Foram muitos os relatos na reunião sobre as dificuldades enfrentadas pelas convidadas para chegarem a esses espaços e até para conseguirem estudar e serem respeitadas em seus trabalhos. A cuidadora de idosos Eliângela Carlos Lopes, por exemplo, contou que uma empresa que agencia esse serviço enviou, em 2019, uma nota para grupo de profissionais em aplicativo de troca de mensagens na qual revelava a diretriz de não contratar mulheres negras nem gordas. O caso ainda está na Justiça. 

Ana Paula Siqueira lembrou que a atual legislatura é a primeira da história da ALMG em que mulheres negras foram eleitas. Ela agradeceu a oportunidade de ser uma dessas muheres e se comprometeu com o fortalecimento de outras candidaturas com o mesmo perfil em eleições futuras.

Políticas públicas devem considerar interseção entre gênero e raça, diz representante do Executivo

Como representante do Poder Executivo, Julye Beserra, servidora da Secretaria de Desenvolvimento Social (Sedese), destacou o Plano Decenal de Políticas para Mulheres de Minas Gerais, publicado em 2018. Segundo ela, em vários dos eixos de trabalho propostos no plano, a interseção entre gênero e raça está presente.

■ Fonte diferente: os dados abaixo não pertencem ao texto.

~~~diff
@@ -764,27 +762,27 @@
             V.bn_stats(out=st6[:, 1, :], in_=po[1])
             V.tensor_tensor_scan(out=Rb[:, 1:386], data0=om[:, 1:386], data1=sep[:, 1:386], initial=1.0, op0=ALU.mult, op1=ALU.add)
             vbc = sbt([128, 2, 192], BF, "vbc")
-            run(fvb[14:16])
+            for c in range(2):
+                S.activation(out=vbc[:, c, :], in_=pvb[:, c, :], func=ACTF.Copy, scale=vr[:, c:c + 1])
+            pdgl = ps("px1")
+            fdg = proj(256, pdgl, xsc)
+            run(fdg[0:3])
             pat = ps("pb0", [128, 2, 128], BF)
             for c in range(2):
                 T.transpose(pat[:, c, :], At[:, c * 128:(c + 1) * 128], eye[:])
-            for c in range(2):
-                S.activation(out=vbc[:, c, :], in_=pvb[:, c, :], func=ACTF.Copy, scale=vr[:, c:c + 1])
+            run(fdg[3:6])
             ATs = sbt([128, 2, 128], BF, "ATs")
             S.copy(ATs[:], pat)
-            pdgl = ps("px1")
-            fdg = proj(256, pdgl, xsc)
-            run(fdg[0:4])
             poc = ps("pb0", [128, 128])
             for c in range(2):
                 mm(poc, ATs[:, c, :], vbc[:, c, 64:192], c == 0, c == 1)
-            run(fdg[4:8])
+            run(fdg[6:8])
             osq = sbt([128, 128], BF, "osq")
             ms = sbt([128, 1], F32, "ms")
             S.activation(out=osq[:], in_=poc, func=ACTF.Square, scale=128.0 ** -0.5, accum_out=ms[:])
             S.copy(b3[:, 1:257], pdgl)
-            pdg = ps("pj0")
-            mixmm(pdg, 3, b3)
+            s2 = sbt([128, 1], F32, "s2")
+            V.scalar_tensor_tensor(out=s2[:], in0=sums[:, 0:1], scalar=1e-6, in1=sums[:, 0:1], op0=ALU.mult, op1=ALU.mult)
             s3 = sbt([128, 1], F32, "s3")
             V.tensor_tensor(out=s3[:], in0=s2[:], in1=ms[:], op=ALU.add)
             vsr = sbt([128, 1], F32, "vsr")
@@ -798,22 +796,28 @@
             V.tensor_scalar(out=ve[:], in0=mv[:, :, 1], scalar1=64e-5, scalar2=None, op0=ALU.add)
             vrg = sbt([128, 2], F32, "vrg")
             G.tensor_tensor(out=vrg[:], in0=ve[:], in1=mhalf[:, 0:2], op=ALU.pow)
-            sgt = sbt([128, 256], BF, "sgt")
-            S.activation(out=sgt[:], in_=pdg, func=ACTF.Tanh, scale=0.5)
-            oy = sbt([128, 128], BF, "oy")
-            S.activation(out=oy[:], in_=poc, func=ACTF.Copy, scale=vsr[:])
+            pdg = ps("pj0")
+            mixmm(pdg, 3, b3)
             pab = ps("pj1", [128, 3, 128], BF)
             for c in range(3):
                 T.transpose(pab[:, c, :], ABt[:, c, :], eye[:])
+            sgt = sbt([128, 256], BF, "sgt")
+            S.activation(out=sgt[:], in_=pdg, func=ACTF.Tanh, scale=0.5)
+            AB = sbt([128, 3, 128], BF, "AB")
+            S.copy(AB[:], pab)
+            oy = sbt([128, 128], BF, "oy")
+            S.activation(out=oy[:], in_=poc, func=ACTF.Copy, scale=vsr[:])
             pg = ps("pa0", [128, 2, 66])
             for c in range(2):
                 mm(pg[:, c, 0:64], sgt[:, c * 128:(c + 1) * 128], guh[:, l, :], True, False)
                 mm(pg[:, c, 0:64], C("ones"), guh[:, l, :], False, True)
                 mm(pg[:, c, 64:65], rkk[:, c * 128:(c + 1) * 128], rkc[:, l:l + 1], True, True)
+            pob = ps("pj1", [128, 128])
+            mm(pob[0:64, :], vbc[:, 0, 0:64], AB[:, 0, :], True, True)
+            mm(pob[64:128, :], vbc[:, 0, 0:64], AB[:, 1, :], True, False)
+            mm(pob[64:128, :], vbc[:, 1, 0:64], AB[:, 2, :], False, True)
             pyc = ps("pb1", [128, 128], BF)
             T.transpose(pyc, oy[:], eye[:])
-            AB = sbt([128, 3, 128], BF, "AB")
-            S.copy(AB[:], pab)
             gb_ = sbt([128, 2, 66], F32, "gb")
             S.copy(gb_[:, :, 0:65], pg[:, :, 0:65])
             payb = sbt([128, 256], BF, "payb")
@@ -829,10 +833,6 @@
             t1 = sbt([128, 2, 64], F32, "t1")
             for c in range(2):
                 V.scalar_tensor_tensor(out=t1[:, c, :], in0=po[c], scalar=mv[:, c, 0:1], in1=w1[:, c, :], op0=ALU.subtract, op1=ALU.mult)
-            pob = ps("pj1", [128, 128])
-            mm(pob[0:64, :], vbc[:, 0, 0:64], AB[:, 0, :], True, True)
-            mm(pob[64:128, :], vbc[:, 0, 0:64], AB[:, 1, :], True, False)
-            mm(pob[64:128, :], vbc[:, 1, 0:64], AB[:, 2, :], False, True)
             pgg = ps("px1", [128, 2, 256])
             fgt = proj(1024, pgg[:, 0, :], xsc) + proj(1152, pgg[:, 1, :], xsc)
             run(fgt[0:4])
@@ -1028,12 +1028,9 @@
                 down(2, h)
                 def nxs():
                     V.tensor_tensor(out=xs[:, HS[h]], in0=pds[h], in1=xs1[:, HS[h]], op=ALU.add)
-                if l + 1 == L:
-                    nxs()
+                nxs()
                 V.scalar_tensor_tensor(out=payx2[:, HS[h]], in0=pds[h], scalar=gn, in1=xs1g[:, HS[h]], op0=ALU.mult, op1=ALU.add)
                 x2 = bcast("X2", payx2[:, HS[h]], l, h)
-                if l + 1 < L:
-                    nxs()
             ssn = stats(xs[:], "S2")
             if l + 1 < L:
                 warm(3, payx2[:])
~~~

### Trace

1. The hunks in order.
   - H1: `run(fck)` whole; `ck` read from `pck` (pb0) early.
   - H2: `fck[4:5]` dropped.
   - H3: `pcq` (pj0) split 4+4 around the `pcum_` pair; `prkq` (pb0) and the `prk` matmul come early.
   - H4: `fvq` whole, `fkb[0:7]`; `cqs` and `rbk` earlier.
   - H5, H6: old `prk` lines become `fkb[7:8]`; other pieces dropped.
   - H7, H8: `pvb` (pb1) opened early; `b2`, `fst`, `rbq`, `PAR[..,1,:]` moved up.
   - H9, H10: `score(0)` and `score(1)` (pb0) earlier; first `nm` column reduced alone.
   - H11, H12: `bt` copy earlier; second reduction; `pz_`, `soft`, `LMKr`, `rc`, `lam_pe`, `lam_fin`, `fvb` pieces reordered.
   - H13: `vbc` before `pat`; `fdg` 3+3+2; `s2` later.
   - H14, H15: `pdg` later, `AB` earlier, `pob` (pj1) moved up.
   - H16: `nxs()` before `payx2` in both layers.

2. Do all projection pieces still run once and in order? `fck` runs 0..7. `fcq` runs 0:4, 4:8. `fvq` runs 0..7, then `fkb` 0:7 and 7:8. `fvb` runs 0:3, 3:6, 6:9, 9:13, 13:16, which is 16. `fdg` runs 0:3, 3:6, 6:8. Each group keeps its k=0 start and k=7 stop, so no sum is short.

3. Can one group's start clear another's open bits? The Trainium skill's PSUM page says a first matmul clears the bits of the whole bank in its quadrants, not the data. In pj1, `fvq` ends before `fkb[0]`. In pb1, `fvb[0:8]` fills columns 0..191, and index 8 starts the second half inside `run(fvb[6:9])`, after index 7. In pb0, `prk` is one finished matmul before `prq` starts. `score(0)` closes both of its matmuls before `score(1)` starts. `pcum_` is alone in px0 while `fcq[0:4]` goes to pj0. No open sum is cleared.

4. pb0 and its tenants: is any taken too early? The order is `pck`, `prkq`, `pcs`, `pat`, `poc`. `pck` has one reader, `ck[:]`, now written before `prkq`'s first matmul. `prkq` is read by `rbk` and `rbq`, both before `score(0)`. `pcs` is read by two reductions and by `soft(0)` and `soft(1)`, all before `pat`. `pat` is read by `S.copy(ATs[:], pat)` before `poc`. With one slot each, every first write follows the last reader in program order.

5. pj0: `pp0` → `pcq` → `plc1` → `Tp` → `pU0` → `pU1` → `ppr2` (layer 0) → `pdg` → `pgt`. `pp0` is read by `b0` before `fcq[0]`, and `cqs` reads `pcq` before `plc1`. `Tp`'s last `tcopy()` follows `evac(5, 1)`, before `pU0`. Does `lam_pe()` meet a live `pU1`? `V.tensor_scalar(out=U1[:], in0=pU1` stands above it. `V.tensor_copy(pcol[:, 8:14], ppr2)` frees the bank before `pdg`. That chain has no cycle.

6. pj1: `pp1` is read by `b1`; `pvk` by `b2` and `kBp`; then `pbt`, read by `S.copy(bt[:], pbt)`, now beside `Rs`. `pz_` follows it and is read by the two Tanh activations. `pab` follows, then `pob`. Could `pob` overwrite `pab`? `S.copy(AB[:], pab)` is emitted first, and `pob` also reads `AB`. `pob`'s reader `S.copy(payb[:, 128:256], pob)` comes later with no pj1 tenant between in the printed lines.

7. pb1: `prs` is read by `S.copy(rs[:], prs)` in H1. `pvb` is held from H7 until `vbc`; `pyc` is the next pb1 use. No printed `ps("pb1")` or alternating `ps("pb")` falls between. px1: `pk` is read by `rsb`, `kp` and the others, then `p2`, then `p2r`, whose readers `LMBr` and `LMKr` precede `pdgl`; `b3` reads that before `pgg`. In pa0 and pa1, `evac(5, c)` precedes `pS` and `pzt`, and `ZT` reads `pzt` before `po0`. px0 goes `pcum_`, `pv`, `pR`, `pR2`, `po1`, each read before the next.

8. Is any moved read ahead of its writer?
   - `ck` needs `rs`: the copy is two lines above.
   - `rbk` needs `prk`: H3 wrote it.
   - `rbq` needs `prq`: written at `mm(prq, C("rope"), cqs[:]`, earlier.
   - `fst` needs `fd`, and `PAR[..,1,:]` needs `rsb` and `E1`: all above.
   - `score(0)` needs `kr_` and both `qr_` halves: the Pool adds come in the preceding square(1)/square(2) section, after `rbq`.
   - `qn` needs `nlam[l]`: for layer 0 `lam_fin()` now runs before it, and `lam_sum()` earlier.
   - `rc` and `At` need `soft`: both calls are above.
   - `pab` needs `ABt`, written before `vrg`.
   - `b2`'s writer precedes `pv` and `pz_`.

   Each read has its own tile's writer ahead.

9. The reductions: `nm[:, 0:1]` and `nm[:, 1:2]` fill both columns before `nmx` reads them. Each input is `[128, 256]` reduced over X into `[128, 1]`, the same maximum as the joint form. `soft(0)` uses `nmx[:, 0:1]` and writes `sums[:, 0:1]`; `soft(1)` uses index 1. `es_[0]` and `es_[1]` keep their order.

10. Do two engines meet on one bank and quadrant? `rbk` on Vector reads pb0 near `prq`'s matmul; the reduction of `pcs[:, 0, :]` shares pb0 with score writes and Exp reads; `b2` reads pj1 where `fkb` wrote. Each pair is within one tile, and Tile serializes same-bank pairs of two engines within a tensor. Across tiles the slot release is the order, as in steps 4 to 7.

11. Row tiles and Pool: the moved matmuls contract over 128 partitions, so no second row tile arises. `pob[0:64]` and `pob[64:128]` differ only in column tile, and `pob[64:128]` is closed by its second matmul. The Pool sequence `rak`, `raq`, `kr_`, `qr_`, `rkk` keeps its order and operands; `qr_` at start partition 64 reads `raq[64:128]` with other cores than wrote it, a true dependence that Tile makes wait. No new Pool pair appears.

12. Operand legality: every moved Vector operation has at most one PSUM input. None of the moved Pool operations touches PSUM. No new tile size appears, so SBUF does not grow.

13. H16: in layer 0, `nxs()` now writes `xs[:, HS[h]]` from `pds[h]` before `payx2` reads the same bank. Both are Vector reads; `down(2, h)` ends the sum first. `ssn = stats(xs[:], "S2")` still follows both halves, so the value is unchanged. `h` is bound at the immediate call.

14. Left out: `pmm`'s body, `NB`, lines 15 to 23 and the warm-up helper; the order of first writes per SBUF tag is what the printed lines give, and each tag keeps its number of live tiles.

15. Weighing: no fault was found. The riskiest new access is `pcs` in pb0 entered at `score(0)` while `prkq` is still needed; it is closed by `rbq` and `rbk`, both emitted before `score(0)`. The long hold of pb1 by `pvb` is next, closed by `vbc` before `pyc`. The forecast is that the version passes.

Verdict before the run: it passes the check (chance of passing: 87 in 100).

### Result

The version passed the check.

Assim, ao tratar dos direitos reprodutivos, por exemplo, o documento aponta que a mortalidade materna no parto é maior entre as mulheres pretas e pardas; enquanto ao tratar da violência doméstica ele indica o aumento de feminicídios entre mulheres pretas e pardas enquanto entre as brancas esse número tem caído.

Por outro lado, no eixo que trata de participação política, apenas o gênero é considerado, sem levar em conta que as mulheres negras têm mais dificuldades de chegar a esses cargos do que as brancas. Assim, Julye Beserra defendeu a melhoria no plano.